Я благодарила. Всех и каждого участника цепи от моего рождения до рождения моего сына. Моё тело, несмотря на все прошлые неудачные отношения, испытания, болезни, вердикты врачей, неутешительные прогнозы, создало человека. Живого человека! Он смог прийти в материальный мир и вырасти до веса в один с копейками килограмм. Теперь он в руках профессиональных специалистов, в его распоряжении все современные технологии, аппараты, лекарства. Благодаря им уже давно доказано — чудо возможно! Ребёнок, который не был способен жить вне утробы матери — живет и будет жить!
Вдохновлённая этими мыслями, я терпеливо прошла осмотр врачей и получила необходимые капельницы. Надела длинное красное льняное платье с нашивкой в форме ромашки, причесала волосы, умылась и почистила зубы. Стало намного легче, хоть и получалось делать лишь маленькие шаги. Я вышла из палаты и направилась прямо до поворота в другое крыло. Потянув на себя тяжёлую железную дверь, я увидела тот самый переход. Он показался мне бесконечным. И кто придумал такую планировку? Как бедные женщины должны самостоятельно преодолевать такие расстояния?

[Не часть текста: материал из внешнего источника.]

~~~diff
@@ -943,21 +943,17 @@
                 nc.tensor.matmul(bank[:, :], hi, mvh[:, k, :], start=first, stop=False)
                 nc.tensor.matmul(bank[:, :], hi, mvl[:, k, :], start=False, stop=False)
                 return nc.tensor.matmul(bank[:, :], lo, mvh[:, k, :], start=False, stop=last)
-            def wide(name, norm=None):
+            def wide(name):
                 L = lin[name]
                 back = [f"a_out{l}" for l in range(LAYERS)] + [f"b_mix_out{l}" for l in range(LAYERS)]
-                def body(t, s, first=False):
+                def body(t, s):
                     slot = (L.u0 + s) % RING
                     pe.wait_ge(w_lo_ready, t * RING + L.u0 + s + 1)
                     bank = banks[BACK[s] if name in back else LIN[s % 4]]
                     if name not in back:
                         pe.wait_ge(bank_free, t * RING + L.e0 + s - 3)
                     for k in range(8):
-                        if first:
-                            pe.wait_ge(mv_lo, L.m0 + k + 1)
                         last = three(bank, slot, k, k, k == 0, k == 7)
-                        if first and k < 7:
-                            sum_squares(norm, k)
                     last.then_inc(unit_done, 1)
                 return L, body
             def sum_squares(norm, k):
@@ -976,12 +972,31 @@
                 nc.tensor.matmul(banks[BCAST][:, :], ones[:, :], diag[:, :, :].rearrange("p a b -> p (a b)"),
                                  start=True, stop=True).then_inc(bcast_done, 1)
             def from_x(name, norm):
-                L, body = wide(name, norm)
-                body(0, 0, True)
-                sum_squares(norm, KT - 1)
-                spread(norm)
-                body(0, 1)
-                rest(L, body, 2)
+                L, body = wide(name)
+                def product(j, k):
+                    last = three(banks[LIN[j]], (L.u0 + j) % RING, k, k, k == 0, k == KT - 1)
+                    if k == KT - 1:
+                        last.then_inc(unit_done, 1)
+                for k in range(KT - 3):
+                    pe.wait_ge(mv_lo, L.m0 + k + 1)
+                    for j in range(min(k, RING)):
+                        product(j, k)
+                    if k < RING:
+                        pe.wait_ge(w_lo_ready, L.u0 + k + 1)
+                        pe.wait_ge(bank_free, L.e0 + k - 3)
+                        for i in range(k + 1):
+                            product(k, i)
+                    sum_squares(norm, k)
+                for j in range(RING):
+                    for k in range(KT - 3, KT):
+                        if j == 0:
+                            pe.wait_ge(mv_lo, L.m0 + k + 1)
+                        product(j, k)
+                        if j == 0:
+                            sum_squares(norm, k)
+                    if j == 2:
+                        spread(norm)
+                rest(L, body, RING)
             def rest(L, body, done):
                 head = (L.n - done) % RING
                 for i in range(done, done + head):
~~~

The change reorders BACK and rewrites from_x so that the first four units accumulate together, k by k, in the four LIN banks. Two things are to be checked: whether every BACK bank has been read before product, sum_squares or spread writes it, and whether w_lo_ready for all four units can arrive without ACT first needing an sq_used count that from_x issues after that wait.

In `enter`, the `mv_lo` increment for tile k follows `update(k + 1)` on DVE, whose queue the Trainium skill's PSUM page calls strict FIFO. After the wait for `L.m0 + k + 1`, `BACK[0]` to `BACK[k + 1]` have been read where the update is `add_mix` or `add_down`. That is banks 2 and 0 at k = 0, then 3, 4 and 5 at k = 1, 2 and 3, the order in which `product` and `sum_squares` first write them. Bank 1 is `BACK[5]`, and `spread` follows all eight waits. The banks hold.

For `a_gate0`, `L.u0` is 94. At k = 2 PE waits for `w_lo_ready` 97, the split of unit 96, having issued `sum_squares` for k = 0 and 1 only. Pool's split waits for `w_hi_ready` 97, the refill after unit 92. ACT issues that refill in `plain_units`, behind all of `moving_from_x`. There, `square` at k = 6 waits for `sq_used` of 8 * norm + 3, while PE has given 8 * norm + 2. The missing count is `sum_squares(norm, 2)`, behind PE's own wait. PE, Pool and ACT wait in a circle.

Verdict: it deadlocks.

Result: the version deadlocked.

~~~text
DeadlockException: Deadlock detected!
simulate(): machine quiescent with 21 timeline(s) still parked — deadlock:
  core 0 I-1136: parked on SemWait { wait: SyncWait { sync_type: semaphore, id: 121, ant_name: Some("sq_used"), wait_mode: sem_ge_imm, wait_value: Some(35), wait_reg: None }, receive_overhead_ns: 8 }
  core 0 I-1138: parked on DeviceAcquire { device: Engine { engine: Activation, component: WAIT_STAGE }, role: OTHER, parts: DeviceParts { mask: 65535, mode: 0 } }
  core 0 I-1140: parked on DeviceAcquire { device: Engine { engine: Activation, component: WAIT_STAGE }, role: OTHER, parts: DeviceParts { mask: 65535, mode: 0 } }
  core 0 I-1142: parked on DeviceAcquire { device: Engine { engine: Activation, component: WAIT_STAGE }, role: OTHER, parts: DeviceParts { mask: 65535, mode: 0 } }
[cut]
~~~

Дойдя до середины перехода, я вдруг осознала, что не могу. Не могу двинуться ни вперёд ни назад. Моё тело будто провалилось в болото, эмоции утонули на его дне, заболел шов. Я огляделась. Вокруг ни души. За панорамными окнами всё так же падает снег, дети во дворе катаются с горки, слышен радостный крик, скрежет санок по льду, и гул проезжающих по мокрой жиже машин. От бездействия стало холодно. Ледяные окна коридора будто сузили мой мир до единственно важной дороги. До начала приёма в детской реанимации оставалось 5 минут.
В этот момент из недр души вырвался такой истошный крик отчаяния, но я смогла лишь беззвучно заплакать. Мне стало так себя жалко. Я не понимала, чем я заслужила все эти мучения. Почему материнство, доставшееся мне с таким трудом, продолжает приносить вот такие «сюрпризы»? Почему я должна быть сильной? Как мне быть сильной?
И силы откуда-то поднялись. От горестного содрогания тела и дрожи шов разболелся ещё больше, ноги сами побрели по линолеуму, шёркая резиновыми тапочками, а глаза застилала холодная солёная влага.
Это был первый раз, когда меня накрыли настоящие эмоции после всего случившегося...Хотелось упасть на пол, бить по нему руками и рыдать от нестерпимой душевной боли, но боль физическая не давала этому выхода. С этого момента нужно было научиться загонять свои чувства в угол, как стадо непослушных овец, чтобы не позволять им мешаться под ногами на пути к цели.